CMAflow Analysis: Confidence Range Thresholds

5% Range (High Certainty) 6 comps, 4 months, tight match
8% Range (Moderate Certainty) 4 comps, 7 months, moderate variance
12% Range (Lower Certainty) 2 comps, 9+ months, market shift
Range Width / Sale Price Correlation 0.78
Time-to-Sale (priced within range) 2.4x faster

Source: CMAflow CMA Report

Five, Eight, and Twelve Percent

Five percent: Six comparable sales within a half-mile, all within four months, all within one hundred square feet and one bedroom of the subject, stable market. The data converges. Price with confidence.

Eight percent: Four comparables within one mile, spanning seven months, moderate variation in features. Evidence supports a direction, but spread in comparable properties introduces reasonable uncertainty. The most common scenario—and the one requiring the most skilled explanation.

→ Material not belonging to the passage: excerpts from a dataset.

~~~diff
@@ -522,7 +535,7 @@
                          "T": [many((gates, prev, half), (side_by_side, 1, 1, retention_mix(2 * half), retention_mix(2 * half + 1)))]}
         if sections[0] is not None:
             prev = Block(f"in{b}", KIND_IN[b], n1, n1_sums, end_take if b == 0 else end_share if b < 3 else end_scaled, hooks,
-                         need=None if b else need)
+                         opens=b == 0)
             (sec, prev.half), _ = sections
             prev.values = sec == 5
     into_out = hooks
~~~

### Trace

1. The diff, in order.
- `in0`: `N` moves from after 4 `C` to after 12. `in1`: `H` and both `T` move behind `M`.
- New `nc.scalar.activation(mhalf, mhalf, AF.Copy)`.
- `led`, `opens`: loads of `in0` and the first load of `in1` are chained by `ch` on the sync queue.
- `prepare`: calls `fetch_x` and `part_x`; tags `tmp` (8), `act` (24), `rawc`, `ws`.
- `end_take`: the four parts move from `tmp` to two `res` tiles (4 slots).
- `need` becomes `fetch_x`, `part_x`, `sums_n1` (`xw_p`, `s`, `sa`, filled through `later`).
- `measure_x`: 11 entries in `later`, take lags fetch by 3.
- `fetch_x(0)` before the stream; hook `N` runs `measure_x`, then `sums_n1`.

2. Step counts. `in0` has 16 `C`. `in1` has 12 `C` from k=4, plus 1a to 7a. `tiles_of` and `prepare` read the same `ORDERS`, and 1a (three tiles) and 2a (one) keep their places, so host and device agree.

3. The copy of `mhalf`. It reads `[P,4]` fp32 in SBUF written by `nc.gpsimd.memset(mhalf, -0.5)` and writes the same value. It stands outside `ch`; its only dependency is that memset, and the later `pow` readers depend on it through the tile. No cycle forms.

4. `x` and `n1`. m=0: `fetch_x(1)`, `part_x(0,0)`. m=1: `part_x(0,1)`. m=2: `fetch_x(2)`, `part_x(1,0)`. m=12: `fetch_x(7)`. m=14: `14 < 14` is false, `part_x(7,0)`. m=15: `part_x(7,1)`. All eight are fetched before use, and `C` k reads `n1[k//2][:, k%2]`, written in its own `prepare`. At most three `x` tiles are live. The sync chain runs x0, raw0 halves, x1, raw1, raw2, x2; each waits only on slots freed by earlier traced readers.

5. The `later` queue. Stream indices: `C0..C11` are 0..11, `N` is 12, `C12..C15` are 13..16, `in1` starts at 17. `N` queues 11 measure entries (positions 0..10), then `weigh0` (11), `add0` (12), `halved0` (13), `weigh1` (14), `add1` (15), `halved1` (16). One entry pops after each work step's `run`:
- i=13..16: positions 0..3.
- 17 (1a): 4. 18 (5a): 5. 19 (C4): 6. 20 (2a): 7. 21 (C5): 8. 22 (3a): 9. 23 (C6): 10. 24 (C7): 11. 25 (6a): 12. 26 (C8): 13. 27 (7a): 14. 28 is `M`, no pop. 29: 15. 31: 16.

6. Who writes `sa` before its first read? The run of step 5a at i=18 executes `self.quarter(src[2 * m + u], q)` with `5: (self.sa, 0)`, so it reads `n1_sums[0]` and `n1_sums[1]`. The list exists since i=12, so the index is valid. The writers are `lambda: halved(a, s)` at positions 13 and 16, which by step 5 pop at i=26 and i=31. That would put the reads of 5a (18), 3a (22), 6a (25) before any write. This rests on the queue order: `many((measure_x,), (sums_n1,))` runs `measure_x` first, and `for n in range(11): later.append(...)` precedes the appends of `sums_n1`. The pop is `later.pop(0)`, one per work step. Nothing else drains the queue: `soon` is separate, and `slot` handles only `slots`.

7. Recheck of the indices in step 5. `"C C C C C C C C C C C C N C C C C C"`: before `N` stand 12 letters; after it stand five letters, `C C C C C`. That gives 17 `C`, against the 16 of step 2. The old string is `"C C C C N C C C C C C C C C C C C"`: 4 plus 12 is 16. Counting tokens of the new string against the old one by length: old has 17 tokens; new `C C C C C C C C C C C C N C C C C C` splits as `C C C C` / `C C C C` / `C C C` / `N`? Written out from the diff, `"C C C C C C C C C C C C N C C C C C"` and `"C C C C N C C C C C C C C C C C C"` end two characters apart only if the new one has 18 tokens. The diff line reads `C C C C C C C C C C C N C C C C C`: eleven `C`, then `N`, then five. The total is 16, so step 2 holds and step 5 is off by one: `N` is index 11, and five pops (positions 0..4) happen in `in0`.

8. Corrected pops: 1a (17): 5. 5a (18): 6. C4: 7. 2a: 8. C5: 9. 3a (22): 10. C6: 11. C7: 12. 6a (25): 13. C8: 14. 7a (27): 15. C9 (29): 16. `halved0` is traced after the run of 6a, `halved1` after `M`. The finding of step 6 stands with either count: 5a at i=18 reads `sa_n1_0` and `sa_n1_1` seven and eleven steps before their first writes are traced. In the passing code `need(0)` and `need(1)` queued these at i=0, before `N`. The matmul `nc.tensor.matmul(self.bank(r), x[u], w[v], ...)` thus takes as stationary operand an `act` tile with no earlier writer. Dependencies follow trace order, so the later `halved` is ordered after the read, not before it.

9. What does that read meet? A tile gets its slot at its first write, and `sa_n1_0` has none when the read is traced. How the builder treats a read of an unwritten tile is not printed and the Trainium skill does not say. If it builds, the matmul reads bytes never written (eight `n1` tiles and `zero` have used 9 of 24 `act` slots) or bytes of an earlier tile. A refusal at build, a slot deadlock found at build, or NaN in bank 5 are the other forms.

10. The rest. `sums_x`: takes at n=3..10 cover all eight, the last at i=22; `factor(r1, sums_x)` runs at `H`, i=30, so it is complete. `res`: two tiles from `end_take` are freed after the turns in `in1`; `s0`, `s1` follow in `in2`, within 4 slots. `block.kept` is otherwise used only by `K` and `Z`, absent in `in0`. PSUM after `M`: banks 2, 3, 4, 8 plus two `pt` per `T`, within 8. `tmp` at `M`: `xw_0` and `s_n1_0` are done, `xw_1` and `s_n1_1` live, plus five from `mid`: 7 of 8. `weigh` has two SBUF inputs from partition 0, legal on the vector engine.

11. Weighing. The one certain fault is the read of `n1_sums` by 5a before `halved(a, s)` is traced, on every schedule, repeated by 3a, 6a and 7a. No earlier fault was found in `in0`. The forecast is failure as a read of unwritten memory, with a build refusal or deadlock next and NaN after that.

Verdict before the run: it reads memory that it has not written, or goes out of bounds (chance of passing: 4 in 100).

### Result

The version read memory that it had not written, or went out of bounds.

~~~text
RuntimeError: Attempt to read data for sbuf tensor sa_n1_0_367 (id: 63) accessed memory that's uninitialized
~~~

Twelve percent: Two comparables within two miles, nine months apart, during a market correction. Limited data, shifting conditions. Not a failure—an honest acknowledgment that narrow pricing would be irresponsible. Sophisticated clients respect this. Others need it explained.

Predictive Power

There is a 0.78 correlation between confidence range width and final sale price variance. The range is genuinely predictive. Properties priced within their calculated confidence range sell 2.4x faster than those priced outside.

Agents who explain confidence methodology during listing presentations receive twenty-nine percent fewer mid-listing price change requests. The seller understands the technical basis for the price, leading to realistic expectations from the outset.

The Professional Standard

CMAflow's confidence indicator processes the four inputs to produce the range width. The tool provides the calculation. The agent provides the explanation. This combination—honest uncertainty plus expert context—is what produces professional trust.

The range is the methodology in visual form. Understanding the mechanics elevates the agent from reporter of data to interpreter of market evidence.